Task goal ▸ In the material below, find every line containing "Verdict" and copy that line.
═════ Information provided
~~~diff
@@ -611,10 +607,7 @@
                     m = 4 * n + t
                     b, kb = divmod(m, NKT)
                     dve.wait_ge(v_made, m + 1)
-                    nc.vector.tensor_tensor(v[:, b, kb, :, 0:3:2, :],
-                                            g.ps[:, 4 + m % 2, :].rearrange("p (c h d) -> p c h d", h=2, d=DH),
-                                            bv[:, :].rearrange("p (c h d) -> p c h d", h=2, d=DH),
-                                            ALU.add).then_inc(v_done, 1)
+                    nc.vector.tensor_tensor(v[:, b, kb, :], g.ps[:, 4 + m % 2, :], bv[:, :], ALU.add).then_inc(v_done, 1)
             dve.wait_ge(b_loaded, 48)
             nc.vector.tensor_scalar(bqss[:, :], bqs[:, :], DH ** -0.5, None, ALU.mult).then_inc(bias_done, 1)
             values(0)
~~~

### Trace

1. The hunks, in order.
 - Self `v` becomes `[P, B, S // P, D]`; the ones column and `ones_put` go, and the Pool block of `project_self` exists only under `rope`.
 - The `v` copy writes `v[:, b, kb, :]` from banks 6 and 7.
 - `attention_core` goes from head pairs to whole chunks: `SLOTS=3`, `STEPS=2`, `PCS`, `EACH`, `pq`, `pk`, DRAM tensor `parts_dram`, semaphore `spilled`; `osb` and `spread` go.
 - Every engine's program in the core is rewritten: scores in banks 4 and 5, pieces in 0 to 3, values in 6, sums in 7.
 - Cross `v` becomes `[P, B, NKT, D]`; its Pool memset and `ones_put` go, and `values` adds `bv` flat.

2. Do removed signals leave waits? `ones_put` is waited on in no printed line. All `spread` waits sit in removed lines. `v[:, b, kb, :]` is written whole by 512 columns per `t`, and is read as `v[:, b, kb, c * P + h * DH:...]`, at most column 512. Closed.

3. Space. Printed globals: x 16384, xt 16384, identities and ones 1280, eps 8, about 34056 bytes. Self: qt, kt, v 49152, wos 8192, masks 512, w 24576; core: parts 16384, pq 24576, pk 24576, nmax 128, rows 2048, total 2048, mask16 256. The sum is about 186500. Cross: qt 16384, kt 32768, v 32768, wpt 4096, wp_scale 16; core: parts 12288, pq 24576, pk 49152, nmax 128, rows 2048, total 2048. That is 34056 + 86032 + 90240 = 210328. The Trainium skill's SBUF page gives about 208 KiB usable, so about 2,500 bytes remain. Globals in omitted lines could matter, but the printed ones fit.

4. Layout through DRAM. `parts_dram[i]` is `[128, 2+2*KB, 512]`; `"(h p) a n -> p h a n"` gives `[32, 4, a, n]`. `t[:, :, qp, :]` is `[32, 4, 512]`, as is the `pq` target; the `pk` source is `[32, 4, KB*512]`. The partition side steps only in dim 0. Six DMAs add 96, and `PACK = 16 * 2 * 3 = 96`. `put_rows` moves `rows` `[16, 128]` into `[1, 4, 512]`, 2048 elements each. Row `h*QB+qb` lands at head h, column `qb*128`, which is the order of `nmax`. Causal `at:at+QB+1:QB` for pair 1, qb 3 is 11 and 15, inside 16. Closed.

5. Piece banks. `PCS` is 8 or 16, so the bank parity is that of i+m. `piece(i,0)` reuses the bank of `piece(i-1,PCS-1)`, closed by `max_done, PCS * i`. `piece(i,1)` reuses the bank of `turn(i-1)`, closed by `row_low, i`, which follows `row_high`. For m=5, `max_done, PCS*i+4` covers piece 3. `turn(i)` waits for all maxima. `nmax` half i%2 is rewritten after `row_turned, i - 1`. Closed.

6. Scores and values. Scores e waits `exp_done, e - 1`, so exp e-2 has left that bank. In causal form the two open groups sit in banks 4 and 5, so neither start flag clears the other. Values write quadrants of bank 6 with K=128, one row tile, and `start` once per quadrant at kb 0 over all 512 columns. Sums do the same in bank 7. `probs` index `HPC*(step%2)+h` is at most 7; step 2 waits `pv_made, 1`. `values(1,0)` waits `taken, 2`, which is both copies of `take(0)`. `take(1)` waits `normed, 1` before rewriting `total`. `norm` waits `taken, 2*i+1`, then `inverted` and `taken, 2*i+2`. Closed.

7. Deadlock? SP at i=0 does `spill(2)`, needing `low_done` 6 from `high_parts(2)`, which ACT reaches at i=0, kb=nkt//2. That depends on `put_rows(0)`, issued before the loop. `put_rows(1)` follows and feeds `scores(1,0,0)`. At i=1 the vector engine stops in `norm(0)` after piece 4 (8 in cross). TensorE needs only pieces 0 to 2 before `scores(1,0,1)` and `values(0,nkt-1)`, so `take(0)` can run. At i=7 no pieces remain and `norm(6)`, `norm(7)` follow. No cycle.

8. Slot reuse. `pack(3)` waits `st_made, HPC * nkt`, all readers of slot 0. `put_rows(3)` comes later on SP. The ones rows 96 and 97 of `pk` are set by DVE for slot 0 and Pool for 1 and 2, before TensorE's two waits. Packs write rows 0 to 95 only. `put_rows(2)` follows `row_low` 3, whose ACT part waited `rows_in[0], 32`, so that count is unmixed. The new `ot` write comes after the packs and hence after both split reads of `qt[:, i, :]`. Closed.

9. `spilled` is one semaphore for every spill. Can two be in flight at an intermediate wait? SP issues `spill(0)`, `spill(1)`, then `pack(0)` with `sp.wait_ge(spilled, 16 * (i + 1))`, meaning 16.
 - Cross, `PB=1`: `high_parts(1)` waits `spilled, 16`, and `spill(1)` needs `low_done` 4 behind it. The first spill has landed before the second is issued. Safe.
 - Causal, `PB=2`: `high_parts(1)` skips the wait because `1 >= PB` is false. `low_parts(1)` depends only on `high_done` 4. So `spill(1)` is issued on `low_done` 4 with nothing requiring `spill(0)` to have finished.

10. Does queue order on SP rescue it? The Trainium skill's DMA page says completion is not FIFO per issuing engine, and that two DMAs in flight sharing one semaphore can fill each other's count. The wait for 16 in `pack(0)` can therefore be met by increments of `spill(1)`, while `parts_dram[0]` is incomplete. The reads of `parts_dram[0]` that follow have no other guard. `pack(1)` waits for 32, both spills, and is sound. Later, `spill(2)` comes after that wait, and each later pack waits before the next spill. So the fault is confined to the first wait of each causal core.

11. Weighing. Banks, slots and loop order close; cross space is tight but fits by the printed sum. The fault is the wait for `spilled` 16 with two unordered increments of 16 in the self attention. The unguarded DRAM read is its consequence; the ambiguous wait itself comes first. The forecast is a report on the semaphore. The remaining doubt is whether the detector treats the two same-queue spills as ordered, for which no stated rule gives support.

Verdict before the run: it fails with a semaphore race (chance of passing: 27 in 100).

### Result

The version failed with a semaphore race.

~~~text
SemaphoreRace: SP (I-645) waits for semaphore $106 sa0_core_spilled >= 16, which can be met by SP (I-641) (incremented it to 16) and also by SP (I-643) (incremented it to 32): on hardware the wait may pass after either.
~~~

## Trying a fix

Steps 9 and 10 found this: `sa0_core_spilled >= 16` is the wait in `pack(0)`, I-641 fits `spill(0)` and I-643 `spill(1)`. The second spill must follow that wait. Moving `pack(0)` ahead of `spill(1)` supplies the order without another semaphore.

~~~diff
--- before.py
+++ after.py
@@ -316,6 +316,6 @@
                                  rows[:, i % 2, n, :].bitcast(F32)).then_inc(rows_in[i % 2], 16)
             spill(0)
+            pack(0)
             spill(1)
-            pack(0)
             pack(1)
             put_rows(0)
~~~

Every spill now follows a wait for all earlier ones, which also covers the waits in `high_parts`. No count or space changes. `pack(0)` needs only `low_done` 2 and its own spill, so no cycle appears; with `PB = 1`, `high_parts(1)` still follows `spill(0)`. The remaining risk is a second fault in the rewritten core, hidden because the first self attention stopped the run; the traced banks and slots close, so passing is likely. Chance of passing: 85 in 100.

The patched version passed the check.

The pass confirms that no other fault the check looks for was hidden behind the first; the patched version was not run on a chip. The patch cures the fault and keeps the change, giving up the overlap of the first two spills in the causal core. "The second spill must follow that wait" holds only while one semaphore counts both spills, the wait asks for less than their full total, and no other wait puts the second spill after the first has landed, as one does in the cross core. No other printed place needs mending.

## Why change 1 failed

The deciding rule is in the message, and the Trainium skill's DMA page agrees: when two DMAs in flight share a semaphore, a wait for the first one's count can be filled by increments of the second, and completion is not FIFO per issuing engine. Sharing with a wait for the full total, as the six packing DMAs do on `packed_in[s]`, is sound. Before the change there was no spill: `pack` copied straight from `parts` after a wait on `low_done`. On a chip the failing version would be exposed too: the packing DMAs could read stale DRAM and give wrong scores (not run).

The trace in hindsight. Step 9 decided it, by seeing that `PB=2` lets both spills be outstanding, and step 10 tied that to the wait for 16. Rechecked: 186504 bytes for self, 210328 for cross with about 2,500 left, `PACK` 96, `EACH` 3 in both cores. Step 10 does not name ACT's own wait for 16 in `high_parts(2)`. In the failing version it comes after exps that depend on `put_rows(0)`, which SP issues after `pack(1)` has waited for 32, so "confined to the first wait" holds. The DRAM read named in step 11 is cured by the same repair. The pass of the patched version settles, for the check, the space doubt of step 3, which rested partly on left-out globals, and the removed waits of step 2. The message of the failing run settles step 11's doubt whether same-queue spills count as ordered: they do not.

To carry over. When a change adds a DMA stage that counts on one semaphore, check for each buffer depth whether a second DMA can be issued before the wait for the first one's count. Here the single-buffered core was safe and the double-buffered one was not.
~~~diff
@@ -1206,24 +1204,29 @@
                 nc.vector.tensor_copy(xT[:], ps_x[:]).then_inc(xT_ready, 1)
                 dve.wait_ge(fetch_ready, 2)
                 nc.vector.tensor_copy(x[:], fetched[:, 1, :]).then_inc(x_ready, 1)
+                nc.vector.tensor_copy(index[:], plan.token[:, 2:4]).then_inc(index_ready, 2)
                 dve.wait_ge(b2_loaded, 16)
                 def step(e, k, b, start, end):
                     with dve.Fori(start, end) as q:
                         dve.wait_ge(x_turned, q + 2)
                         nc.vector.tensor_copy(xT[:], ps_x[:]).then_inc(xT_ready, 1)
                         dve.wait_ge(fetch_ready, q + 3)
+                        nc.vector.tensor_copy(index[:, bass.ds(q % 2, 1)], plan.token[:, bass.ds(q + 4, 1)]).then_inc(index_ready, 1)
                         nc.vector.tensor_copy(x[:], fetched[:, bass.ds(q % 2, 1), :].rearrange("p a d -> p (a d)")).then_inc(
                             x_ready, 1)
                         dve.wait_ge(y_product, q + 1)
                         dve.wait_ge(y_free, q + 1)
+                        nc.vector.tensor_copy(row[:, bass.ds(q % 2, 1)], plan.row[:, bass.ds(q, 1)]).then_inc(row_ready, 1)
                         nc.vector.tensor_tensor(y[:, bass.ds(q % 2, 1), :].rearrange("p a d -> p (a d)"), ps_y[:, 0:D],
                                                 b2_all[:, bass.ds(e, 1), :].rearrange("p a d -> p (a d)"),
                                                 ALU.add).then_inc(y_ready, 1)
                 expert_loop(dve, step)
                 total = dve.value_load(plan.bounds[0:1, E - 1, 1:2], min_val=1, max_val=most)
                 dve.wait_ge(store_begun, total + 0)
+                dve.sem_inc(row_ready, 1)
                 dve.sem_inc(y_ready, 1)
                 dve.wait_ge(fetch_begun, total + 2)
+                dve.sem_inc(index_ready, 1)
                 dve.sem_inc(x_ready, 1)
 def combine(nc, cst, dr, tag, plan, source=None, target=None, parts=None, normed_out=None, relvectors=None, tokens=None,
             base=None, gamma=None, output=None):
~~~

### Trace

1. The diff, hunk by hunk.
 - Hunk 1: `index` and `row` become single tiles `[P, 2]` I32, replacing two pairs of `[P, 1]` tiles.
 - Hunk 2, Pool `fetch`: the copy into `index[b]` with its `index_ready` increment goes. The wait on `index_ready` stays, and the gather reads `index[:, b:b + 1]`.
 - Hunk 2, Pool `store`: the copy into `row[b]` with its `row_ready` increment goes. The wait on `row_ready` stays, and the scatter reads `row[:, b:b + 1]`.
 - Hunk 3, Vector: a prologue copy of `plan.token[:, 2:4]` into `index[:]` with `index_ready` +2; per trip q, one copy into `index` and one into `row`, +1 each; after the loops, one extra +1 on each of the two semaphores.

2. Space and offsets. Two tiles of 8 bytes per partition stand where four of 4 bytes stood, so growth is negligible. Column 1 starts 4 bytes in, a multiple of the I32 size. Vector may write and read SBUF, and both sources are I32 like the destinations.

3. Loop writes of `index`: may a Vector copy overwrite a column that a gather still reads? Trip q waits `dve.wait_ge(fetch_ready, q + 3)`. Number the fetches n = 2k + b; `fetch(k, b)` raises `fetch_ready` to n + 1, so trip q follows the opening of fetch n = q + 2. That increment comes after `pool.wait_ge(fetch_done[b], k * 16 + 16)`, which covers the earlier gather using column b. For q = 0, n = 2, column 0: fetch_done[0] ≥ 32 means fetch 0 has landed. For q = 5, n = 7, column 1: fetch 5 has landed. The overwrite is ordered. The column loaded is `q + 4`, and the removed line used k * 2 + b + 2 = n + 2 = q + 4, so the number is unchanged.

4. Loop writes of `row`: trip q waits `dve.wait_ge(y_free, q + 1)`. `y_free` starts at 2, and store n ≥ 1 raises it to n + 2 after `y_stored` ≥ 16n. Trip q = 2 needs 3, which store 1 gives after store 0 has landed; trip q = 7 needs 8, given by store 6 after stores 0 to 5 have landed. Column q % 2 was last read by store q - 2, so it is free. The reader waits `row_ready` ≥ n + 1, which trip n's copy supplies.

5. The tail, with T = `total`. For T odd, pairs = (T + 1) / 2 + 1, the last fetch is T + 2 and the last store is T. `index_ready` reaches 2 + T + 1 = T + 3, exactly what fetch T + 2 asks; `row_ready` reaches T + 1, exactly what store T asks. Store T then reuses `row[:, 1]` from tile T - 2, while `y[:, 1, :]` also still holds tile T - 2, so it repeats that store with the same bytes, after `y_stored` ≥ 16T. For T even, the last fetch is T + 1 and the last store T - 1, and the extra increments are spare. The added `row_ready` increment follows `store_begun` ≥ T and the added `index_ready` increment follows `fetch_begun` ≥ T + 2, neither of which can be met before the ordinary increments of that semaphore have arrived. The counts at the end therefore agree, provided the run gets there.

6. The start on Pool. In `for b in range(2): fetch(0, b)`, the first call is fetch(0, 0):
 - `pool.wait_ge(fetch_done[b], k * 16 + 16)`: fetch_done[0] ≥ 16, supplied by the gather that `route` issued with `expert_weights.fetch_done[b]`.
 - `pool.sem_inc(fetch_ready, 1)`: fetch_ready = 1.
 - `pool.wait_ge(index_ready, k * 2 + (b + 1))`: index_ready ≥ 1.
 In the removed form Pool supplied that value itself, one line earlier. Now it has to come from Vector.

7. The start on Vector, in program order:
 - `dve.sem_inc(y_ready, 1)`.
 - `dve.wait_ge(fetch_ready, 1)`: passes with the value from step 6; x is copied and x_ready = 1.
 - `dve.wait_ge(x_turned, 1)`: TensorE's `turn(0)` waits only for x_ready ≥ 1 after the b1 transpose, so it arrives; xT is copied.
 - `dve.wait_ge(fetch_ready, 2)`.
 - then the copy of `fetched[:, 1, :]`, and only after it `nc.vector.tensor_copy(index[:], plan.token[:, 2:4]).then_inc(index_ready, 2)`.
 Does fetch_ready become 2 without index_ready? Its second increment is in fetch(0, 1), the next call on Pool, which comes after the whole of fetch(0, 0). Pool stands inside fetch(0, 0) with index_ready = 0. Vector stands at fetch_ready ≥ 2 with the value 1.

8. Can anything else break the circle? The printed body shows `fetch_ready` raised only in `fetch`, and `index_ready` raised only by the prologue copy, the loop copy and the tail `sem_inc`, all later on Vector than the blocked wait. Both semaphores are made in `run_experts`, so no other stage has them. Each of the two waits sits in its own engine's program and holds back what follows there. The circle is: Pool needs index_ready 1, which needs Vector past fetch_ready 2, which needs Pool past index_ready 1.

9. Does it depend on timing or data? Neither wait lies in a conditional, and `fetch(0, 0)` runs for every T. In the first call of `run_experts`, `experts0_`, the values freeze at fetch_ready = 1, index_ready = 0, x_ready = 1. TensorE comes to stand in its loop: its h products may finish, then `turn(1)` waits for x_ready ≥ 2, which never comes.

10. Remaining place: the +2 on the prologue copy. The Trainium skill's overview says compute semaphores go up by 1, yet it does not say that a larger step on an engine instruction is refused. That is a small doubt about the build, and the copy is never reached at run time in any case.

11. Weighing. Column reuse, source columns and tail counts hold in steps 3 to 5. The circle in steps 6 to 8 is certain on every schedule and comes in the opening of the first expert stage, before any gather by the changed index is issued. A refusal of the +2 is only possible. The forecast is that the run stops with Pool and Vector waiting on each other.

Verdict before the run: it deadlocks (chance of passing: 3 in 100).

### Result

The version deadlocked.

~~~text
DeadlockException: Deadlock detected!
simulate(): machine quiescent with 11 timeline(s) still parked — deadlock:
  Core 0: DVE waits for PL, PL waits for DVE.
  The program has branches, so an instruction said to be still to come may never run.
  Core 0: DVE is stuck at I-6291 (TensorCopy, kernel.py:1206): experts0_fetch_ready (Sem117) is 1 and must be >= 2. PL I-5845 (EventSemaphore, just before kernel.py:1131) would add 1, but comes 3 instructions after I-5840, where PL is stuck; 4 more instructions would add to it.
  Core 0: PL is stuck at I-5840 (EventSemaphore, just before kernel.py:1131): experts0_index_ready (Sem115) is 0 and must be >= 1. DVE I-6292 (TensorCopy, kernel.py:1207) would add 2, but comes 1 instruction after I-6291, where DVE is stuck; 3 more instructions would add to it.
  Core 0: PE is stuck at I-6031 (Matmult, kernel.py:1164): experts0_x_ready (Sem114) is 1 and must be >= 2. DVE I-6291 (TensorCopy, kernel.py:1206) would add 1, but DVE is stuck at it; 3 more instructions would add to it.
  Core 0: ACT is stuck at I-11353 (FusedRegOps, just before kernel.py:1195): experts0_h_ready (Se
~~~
══════════
Output for this exercise ▸
Verdict before the run: it fails with a semaphore race (chance of passing: 27 in 100).
Verdict before the run: it deadlocks (chance of passing: 3 in 100).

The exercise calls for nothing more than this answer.